Do you have a spare two years' income handy? In cash?
Do you have twenty-four months' food at home?
The 2013 outbreak wasn't over until 2016 in West Africa.(But, you knew that, right?)

And you've also got a 40' ISO container full of limitless supplies of HazMat gear, and an incinerator and fuel to dispose of used gear properly?
And hundreds of gallons of bleach? And a sprayer for it?
Who's going to spot for you putting it on and taking it off?
Or were you just going to wing it?

Who's going to run the water plant when everyone stays home?
How will water get pumped when no one comes to work at the power plant either?
Who's going to fill up barrels and distribute water door to door when there's no gas, no water supply, and no power? You?

How many cops and firemen will come to work at all, let alone when they have to work in gear so hot you can't do it for more than a couple of hours?

Who's going to be giving those vaccinations when no one comes to work at the hospital, for all the reasons outlined above?
(Oh, BTW, as the name would imply, "ring vaccination" isn't vaccinating "those at highest risk" - that would be medical relief  workers, primarily, and probably be called "highest risk vaccination" - it means vaccinating those proximately closest to those already infected, i.e. family, neighbors, friends, and other closest contacts, and putting a literal ring of immunized people around the outbreak. Plain English is funny like that: it tends to mean what it says. If you're going to be the smartest guy in the room, and sling the terms around, it's probably a good idea to get them right. Just saying.)
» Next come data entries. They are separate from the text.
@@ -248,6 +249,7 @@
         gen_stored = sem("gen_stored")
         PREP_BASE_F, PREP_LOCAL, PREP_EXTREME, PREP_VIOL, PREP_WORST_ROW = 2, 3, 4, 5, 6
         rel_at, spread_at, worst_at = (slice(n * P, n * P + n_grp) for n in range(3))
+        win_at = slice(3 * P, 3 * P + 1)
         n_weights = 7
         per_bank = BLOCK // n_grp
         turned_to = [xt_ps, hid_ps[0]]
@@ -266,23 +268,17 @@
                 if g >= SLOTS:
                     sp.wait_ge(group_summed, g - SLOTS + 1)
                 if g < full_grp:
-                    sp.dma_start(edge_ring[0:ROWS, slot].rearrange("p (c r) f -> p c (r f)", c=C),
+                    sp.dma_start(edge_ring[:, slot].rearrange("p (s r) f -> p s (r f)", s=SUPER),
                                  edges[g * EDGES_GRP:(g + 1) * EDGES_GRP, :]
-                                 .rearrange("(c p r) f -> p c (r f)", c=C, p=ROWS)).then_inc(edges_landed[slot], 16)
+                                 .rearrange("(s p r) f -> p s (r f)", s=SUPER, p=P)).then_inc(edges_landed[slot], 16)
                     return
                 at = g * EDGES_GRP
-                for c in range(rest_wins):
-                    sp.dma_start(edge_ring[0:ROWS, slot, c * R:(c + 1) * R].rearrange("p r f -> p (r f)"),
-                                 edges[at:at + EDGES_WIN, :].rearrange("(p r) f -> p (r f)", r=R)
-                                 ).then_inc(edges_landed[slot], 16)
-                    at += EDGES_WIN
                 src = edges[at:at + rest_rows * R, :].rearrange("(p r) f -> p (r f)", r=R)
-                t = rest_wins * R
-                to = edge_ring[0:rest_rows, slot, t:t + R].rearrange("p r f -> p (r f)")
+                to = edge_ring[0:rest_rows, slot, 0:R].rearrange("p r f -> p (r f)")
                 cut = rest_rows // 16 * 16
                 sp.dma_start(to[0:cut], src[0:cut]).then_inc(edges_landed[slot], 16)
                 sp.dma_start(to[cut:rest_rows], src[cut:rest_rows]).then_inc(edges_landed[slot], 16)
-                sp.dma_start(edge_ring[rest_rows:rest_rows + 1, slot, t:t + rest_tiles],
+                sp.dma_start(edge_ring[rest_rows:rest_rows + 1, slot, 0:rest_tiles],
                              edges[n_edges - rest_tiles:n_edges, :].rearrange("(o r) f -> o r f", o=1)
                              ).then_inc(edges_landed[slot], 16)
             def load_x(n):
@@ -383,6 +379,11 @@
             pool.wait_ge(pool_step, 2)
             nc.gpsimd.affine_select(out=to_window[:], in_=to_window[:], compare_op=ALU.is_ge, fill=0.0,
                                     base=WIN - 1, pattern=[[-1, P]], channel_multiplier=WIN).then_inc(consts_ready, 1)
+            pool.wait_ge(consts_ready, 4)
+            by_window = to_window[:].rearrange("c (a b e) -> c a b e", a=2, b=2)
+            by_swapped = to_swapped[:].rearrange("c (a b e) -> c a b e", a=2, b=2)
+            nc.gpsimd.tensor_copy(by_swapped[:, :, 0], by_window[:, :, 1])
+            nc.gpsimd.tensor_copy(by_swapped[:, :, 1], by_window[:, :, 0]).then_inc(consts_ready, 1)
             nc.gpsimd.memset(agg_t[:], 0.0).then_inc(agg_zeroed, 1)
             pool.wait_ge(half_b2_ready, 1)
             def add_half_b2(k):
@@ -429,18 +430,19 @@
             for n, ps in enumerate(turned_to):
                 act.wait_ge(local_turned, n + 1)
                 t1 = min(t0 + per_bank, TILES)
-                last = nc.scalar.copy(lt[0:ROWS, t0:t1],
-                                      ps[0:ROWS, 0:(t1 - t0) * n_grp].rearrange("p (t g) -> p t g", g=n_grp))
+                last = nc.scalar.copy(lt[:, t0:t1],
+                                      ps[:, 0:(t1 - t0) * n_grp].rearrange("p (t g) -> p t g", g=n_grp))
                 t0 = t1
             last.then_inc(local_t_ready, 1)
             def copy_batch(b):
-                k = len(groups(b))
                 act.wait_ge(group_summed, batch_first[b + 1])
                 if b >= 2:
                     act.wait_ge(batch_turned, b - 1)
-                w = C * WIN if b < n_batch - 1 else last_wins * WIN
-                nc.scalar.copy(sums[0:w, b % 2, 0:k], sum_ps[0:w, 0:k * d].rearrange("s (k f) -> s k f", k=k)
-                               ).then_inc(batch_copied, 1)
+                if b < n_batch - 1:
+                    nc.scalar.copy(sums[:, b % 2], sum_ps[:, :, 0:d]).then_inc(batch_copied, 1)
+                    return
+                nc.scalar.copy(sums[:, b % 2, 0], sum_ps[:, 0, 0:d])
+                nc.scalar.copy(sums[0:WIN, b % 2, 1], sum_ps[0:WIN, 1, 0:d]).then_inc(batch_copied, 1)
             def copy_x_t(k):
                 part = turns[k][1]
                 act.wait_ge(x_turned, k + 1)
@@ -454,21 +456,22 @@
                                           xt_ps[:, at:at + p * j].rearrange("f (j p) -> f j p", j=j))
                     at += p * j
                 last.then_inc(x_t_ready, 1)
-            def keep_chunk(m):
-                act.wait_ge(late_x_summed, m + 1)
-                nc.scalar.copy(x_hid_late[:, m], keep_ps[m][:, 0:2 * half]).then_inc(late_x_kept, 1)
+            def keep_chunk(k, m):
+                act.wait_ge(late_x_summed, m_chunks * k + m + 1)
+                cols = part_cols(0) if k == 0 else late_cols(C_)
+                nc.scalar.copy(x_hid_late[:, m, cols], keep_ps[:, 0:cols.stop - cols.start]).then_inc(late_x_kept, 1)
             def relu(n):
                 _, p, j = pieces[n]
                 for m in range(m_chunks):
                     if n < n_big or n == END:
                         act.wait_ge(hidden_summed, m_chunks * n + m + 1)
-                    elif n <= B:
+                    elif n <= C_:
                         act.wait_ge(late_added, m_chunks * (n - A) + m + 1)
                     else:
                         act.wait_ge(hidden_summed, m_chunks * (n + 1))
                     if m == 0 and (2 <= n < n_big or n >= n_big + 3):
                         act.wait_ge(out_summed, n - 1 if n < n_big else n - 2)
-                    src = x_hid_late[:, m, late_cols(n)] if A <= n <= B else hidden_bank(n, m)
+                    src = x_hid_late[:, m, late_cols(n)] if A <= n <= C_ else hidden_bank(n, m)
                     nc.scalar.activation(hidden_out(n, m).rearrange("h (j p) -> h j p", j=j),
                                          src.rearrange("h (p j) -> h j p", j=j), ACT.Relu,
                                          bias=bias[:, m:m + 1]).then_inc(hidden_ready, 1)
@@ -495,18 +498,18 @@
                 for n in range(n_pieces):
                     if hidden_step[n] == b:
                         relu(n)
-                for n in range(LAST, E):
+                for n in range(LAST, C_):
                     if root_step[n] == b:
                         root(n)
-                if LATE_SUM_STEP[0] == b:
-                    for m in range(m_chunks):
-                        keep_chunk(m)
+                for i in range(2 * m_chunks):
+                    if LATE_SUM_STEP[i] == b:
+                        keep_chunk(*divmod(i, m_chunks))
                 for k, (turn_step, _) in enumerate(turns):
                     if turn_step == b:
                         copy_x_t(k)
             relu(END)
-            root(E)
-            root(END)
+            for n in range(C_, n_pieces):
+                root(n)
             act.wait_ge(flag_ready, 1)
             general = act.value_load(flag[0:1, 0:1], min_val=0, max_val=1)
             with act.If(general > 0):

What happens if it doesn't work so well? If your weasel-worded ("apparently") morphs into "Whoops, my bad, not so much..."

What are you going to do with the 25% idiots who won't even get vaccinated now?
Shoot them?
Round them up?
Ignore them and let them die?
And merrily spread the outbreak in the meantime?
What about their minor children?
Do we just let mommy and daddy give them Mr. Jones' nice cup of kool-aid? Because father knows best?














As a certifiable jet-fuel genius technocrat with all the answers, tell us how to deal with that.

And then you're going to do...what, exactly, about those 75M dead bodies, from Ebola, in some cases, but also from heart attacks, dehydration, heatstroke or freezing to death, running out of their meds, not to mention what happens when any semblance of civil government breaks down and blows away in the wind?
Who's going out on body pick up and disposal?

What are you going to do about the 20% of America on anti-depressants and other psych meds when they run out?

Who you gonna call when there's no power for that information grid, TV, radio, cell towers, or the internet, about three days after this hits any place, and the lights start going out?

Oh, say, your buddy Chip Diller called.


In 2014, with exactly that sort of "We can do this!" thinking, Texas Health managed, despite the CDC's sub-standard "protocols", to infect 2 ICU nurses, despite more information, protective gear, and better training than you've got right now, and exactly doubled the US outbreak in less than 21 days, while exposing thousands more to the potential to become the next wave, shutting down schools, completely closing that entire 968-bed major hospital in our 9th largest city for one patient, and spreading the exact amount of fear and panic totally justified when TPTB turn out to be so stupid, incompetent, and recklessly dismissive of the public's safety and best interests.

So, wow.
Totally fucking ignorant of reality much there?

And just to help your reading comprehension along, notice where I said that this Congo outbreak now isn't nearly as bad now as it was in West Africa 2014. Yet.

But the post was in reply to someone, a trained medical professional, in fact, who - exactly like you - didn't think this was that big a deal at all.
So I'm guessing the return fire landed inside your perimeter, and you're running critically low on butthurt creme, right?


















Yes, this outbreak can be dealt with.
Even if it gets here.
A good start would definitely be getting a better grip on reality than what you've got.
And certainly not by the pig-headed arrogance displayed in 2014, which was the exact point of the whole post, not alarmism.
I wasn't throwing a hand grenade in the outhouse just to watch the shit fly.

In fact, far from anything alarmist, all I did was recount what happened last time, and suggest a number of ways to not be that fucktarded the next time. I didn't advise napalming Africa, forting up and heading for the hills, establishing a colony on the Moon, nor anything else as silly-assed as your disdainful reply would engender.
I spoke simple common sense on both the past, and looking forward, and that somehow roils your inner child's clueless disconnection with reality.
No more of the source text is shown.